DC pension account balances will automatically move with employees as they change jobs to improve efficiency and reduce administrative costs.

Employer Action Code: Act

The government has passed a law with the aim of improving the efficiency of managing employees’ accumulated pension balances in private-sector employer defined contribution (DC) plans. Currently, employees changing employers may, but generally do not, transfer their DC balance to their new employer’s plan. As a result, over an employee’s career, it’s common for him or her to generate several small DC balances (pension capital certificates) that are managed separately. There are over 1.4 million active members in private-sector DC plans, with over NOK 100 billion in pension capital certificates. The new law will automatically consolidate an employee’s accounts in his or her current employer’s DC plan, to promote economies of scale in asset management and reduce management and administrative costs. The target implementation date is January 1, 2021, though implementing regulations and technical solutions are under development.

Key details

Upon implementation of the law:

  • All of an employee’s account balances based on the DC plans of his or her former employers will automatically be combined within a single account in the current employer’s DC plan (referred to as the employee’s “own” account), unless the employee directs that they should not be combined. The employee’s “own” account will automatically move with the employee when he or she changes employers in the future, again unless the employee elects otherwise.
  • Employees whose employment with an employer ends before completing 12 months of service will retain any DC balance built up from employer contributions during that time, and the balance will be transferred as part of the employee’s “own” account.  Currently, such balances are not retained by the employee.
  • Employees will be able to choose a different pension provider than the one their employer has chosen for its DC plan.
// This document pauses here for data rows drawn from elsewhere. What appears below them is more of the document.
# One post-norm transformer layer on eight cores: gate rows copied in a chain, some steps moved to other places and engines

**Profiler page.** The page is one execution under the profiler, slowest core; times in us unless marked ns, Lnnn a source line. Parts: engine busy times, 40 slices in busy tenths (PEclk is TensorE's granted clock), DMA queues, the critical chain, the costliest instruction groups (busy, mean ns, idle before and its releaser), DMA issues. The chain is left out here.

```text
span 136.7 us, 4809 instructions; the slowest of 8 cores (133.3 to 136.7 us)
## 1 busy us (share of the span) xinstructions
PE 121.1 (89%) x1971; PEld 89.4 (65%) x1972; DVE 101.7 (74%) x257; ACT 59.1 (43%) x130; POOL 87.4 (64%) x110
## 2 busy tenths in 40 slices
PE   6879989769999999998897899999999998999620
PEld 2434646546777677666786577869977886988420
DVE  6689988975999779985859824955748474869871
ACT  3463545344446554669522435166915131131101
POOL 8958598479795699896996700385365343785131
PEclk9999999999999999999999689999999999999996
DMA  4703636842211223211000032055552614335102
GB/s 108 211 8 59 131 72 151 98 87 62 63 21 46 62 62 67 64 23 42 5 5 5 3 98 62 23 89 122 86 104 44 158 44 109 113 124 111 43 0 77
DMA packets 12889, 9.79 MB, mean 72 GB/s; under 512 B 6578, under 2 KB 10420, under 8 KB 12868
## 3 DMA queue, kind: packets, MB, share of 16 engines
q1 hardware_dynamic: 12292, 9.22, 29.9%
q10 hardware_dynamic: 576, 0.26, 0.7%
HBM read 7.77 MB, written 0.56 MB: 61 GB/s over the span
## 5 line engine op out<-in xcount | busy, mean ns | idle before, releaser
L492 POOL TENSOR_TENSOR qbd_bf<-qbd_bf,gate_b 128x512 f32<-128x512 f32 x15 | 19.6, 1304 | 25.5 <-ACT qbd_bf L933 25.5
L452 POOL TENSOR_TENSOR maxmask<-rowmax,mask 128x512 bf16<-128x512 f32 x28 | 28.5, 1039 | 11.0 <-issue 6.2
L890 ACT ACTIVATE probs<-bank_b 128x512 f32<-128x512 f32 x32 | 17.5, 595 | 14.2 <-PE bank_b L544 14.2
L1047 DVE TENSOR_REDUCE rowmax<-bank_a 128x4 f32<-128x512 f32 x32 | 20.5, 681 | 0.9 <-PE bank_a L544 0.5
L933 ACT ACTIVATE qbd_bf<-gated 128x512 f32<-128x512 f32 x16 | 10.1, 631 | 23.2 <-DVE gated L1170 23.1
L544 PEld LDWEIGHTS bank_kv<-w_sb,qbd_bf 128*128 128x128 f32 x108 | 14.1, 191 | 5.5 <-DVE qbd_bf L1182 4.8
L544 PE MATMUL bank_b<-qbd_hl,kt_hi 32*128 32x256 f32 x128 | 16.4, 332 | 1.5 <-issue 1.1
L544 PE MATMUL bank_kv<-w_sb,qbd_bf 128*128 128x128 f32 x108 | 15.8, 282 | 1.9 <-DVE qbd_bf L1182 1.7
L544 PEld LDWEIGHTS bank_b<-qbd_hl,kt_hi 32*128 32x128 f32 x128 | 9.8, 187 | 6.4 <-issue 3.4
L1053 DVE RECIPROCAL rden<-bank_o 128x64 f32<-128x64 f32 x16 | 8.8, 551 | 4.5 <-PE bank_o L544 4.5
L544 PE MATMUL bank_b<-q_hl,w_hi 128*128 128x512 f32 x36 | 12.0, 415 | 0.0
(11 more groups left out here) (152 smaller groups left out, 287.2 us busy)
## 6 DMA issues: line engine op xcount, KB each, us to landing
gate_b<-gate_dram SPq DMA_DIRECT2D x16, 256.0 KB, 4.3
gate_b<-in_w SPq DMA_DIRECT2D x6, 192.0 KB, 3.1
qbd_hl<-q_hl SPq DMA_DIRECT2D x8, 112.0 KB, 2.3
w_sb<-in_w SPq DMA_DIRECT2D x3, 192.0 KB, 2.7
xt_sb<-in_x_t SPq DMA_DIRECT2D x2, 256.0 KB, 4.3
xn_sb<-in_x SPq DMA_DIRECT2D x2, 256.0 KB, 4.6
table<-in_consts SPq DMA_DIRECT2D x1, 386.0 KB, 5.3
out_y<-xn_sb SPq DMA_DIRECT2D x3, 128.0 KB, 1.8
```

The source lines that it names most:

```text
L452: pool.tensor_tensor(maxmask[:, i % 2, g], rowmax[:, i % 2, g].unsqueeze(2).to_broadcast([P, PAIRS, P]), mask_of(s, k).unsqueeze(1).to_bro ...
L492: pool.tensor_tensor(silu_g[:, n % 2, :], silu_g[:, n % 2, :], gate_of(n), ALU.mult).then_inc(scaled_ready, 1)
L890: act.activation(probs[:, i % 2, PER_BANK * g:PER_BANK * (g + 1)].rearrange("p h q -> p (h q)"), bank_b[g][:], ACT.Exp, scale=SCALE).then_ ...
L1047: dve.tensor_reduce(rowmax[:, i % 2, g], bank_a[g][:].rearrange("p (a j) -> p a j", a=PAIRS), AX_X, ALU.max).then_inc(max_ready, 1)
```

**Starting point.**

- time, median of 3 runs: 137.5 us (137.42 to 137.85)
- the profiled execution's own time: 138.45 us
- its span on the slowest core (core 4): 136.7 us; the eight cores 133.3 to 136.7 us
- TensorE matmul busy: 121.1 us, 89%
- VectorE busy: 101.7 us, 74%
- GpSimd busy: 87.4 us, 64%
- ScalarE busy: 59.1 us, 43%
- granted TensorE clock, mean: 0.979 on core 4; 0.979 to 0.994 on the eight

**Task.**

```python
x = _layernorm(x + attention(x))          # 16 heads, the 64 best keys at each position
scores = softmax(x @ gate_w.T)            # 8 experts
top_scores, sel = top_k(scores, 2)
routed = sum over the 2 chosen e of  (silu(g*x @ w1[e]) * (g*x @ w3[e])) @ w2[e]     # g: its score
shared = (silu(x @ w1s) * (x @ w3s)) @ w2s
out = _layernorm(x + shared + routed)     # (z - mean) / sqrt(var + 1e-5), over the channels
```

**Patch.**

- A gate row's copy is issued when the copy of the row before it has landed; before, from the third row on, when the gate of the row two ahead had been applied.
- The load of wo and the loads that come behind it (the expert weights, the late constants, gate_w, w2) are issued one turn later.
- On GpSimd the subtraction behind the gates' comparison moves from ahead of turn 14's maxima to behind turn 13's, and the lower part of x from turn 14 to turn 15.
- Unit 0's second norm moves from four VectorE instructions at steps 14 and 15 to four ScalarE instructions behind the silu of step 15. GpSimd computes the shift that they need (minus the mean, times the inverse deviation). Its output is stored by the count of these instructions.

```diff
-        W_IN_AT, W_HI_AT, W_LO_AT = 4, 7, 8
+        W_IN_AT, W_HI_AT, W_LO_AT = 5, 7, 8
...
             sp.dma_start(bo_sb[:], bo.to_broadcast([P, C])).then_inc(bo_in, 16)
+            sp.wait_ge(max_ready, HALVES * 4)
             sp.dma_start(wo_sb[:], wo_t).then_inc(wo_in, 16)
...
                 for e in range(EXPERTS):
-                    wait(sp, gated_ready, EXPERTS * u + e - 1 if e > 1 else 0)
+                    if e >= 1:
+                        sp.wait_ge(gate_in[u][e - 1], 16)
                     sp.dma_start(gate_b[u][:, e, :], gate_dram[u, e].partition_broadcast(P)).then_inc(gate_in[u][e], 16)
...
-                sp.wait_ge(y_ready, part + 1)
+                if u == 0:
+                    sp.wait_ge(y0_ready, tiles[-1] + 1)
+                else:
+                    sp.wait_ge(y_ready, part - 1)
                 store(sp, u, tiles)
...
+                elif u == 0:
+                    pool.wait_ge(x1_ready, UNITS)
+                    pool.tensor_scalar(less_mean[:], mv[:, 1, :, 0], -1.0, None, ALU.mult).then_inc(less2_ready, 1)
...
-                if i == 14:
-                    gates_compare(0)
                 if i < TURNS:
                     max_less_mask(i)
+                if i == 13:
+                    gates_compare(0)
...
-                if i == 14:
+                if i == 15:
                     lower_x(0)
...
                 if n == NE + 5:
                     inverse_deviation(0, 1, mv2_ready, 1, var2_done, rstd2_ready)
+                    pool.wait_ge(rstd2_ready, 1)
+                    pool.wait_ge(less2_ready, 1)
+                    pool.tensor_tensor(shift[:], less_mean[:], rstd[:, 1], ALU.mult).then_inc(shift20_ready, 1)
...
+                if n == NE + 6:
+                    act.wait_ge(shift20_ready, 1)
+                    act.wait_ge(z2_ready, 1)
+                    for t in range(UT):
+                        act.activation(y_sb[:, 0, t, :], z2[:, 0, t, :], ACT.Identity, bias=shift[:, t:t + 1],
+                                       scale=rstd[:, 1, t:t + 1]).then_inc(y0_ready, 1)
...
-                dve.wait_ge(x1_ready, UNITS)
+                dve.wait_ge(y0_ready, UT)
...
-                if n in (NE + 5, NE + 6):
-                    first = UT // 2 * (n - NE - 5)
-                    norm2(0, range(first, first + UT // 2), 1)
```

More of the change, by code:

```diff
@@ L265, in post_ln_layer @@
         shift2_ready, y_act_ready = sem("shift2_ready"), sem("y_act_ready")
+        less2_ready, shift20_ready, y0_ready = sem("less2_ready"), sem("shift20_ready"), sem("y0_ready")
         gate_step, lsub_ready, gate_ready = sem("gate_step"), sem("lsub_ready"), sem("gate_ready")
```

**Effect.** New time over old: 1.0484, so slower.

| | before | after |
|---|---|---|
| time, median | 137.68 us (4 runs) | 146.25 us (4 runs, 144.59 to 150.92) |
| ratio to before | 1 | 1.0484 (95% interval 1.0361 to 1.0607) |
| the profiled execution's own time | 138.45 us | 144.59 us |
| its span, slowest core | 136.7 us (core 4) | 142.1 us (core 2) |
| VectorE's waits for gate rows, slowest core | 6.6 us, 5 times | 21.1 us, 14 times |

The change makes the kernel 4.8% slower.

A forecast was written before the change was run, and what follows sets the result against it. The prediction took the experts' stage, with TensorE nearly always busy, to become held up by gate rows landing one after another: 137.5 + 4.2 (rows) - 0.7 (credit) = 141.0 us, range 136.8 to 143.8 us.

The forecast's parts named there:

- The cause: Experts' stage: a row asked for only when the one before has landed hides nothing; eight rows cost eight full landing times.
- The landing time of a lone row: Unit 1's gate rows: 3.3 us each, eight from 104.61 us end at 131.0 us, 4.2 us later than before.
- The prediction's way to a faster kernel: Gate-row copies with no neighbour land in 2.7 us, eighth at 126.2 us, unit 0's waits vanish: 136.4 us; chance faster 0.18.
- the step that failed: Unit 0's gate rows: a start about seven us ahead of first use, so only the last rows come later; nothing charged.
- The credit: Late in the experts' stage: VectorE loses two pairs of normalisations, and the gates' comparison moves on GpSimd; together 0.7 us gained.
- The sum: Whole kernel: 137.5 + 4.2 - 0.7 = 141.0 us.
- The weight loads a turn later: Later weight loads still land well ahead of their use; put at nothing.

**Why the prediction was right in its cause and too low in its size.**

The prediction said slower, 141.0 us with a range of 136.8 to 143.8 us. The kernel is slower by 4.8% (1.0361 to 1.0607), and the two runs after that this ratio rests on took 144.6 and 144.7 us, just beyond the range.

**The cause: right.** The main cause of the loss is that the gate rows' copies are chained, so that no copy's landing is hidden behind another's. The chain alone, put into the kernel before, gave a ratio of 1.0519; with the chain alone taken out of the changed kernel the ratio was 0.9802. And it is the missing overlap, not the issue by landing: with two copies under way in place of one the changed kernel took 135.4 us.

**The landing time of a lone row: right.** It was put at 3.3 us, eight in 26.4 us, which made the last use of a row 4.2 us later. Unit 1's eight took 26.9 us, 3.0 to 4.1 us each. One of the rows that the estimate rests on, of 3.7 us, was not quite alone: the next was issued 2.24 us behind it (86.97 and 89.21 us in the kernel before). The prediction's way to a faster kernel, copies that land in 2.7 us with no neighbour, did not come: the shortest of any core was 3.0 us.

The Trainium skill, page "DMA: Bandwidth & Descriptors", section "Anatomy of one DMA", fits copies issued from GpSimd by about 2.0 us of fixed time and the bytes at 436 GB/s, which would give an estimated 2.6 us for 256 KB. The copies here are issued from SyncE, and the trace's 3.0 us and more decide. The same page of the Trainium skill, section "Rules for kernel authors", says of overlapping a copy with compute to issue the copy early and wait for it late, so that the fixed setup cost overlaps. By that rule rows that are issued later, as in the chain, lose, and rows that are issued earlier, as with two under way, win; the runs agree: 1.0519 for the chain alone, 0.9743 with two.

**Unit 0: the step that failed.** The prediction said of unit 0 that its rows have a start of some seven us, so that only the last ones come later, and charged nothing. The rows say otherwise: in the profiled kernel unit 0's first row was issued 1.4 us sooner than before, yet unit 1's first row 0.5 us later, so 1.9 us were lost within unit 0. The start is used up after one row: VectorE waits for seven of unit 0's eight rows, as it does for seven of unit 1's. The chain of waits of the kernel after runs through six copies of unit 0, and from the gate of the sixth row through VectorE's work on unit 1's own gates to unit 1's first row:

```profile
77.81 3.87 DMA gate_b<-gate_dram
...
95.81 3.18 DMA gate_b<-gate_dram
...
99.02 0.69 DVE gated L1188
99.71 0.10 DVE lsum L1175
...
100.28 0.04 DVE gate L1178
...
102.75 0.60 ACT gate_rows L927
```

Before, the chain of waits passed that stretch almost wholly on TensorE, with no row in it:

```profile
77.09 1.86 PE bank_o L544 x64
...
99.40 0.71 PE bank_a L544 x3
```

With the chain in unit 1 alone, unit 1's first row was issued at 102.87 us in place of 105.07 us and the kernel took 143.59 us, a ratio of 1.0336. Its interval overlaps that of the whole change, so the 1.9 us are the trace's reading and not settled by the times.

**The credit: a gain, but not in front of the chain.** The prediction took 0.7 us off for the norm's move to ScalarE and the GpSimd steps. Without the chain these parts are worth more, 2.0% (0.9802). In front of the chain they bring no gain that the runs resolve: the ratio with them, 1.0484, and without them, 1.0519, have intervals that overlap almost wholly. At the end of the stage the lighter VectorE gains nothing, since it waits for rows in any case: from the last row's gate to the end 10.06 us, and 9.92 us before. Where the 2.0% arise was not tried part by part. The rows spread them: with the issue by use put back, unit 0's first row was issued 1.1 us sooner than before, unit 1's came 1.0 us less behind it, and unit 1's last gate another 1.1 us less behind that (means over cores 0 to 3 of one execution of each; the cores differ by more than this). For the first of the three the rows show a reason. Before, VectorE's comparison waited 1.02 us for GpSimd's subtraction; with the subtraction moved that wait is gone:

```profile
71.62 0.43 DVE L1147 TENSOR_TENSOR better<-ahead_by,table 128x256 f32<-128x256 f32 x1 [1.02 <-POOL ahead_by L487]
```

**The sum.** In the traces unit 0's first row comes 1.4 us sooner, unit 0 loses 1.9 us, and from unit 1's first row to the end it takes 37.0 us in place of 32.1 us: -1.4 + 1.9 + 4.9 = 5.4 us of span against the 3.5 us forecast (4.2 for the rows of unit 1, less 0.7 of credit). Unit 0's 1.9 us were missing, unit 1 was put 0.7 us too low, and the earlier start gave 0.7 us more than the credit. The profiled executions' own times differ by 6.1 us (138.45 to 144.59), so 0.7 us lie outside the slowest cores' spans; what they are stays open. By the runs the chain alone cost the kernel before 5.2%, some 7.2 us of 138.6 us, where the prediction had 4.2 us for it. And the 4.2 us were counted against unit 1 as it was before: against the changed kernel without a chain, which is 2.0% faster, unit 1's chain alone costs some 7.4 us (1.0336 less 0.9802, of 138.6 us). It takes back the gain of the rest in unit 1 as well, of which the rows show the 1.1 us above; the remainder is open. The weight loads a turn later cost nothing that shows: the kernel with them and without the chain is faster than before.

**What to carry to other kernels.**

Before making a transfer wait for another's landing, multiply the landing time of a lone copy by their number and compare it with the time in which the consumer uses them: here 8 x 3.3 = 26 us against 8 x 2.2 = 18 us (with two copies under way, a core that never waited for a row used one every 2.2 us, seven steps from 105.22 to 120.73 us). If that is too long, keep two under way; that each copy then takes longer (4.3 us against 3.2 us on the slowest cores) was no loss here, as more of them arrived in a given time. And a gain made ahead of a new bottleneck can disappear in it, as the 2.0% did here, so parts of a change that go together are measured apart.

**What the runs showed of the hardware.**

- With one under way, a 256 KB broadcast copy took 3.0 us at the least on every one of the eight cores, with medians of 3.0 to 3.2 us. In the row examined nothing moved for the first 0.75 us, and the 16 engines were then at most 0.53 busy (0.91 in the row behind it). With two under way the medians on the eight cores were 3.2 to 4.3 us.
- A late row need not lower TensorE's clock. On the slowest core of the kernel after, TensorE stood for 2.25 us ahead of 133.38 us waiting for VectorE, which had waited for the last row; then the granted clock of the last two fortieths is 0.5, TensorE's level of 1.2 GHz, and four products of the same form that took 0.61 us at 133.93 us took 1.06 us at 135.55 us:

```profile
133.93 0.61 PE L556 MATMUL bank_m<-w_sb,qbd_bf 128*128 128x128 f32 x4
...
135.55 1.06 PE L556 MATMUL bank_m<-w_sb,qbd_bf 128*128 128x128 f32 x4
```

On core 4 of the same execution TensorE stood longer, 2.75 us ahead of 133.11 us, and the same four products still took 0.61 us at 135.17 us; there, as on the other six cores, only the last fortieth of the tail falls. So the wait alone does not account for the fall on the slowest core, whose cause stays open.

Employers will continue to be responsible for the DC plan administration costs charged by their chosen provider. Employees who opt to use a different provider will pay the administrative costs for their “own” account but will be reimbursed by their employer. Employers will also continue to pay the fund management costs in respect of DC amounts saved under their employment by current employees, and employees will continue to be responsible for management costs for funds from former employers’ plans.

Employer implications

Employers will need to communicate with their employees regarding the new rules and options. The new procedures will affect administration processes within employer DC plans and likely the costs for account administration and management. The government has stated that it intends to propose similar changes for hybrid retirement plans.